Retype, word for word, every line of the records below starting at the one that contains "11. Legality. The" and ending at the one that contains "12. Weighing. The"; include both of those lines and nothing more.

----------------------------------------

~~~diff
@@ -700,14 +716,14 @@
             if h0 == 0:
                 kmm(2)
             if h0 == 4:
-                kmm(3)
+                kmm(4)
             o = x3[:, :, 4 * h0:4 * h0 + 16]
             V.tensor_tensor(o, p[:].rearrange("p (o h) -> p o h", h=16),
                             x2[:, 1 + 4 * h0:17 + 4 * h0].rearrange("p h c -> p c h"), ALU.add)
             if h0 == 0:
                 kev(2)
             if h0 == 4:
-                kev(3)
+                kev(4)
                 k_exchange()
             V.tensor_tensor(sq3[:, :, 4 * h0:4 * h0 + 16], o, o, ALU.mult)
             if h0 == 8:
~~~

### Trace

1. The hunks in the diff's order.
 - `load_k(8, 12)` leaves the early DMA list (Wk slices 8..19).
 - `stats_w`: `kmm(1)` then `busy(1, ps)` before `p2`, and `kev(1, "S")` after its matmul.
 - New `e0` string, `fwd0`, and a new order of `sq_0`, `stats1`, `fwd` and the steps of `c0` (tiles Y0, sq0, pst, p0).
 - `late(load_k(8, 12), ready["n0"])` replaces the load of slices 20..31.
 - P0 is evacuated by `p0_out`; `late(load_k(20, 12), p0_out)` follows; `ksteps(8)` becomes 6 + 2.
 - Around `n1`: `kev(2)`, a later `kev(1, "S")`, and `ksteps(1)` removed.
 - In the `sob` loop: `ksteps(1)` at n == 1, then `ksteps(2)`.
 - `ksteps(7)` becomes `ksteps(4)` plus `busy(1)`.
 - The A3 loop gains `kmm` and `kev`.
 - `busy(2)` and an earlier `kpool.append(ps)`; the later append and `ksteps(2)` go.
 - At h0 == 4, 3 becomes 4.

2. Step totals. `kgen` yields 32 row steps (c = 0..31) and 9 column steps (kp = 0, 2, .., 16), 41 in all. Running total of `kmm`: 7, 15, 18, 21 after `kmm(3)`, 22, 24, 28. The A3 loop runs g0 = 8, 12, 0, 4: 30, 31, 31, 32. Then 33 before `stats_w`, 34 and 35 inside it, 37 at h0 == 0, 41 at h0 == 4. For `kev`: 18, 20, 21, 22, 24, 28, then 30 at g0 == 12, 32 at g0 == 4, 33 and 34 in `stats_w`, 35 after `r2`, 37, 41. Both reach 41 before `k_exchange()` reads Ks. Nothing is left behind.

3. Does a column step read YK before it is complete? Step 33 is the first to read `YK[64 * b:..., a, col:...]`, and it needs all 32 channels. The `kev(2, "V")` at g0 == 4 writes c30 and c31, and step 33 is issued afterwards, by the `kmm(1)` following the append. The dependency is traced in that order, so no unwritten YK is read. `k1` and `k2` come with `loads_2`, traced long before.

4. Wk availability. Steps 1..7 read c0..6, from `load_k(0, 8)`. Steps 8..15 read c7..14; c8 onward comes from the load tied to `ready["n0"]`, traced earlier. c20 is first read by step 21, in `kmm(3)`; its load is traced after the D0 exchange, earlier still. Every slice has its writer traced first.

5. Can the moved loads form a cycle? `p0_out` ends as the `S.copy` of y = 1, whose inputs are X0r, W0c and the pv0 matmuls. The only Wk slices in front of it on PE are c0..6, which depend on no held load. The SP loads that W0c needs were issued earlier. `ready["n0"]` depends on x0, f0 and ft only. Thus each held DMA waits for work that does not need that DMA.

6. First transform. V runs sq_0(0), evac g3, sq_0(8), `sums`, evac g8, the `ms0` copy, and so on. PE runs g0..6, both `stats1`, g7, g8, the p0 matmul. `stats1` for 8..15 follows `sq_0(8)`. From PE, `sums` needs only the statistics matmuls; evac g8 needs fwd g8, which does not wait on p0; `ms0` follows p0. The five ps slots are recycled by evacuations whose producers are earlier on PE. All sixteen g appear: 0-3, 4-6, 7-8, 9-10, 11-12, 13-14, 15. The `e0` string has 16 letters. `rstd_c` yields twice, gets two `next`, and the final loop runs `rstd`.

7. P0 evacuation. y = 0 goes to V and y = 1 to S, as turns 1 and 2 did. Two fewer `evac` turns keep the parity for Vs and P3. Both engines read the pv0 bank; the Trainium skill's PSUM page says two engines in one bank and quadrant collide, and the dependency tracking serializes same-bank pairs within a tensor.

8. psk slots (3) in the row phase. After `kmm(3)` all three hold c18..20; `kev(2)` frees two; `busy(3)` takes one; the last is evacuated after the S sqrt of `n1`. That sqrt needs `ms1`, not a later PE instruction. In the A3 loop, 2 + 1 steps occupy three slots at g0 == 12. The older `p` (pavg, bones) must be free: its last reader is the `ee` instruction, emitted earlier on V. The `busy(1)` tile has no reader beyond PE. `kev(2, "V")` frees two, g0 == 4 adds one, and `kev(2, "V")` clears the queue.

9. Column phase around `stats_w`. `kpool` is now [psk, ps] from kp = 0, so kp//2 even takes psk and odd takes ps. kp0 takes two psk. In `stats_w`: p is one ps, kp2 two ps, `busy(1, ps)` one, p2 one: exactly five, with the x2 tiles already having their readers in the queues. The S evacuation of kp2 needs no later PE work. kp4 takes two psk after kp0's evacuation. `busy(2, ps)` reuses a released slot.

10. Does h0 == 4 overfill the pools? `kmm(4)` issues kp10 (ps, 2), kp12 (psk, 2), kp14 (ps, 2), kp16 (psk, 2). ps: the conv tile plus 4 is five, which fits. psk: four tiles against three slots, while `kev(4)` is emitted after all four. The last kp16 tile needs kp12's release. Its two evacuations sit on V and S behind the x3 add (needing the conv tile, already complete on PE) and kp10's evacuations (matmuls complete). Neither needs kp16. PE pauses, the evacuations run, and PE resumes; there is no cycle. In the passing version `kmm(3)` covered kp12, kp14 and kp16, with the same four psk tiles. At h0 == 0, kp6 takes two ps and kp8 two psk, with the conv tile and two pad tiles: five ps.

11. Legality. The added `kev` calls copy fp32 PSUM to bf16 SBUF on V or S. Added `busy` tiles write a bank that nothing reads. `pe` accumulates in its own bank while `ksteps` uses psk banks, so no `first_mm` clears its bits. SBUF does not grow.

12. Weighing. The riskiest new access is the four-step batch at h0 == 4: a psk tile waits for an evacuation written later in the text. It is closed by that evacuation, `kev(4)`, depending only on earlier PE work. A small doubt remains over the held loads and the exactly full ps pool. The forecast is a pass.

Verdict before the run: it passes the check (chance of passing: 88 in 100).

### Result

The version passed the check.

----------------------------------------

Exercise answer.
11. Legality. The added `kev` calls copy fp32 PSUM to bf16 SBUF on V or S. Added `busy` tiles write a bank that nothing reads. `pe` accumulates in its own bank while `ksteps` uses psk banks, so no `first_mm` clears its bits. SBUF does not grow.

12. Weighing. The riskiest new access is the four-step batch at h0 == 4: a psk tile waits for an evacuation written later in the text. It is closed by that evacuation, `kev(4)`, depending only on earlier PE work. A small doubt remains over the held loads and the exactly full ps pool. The forecast is a pass.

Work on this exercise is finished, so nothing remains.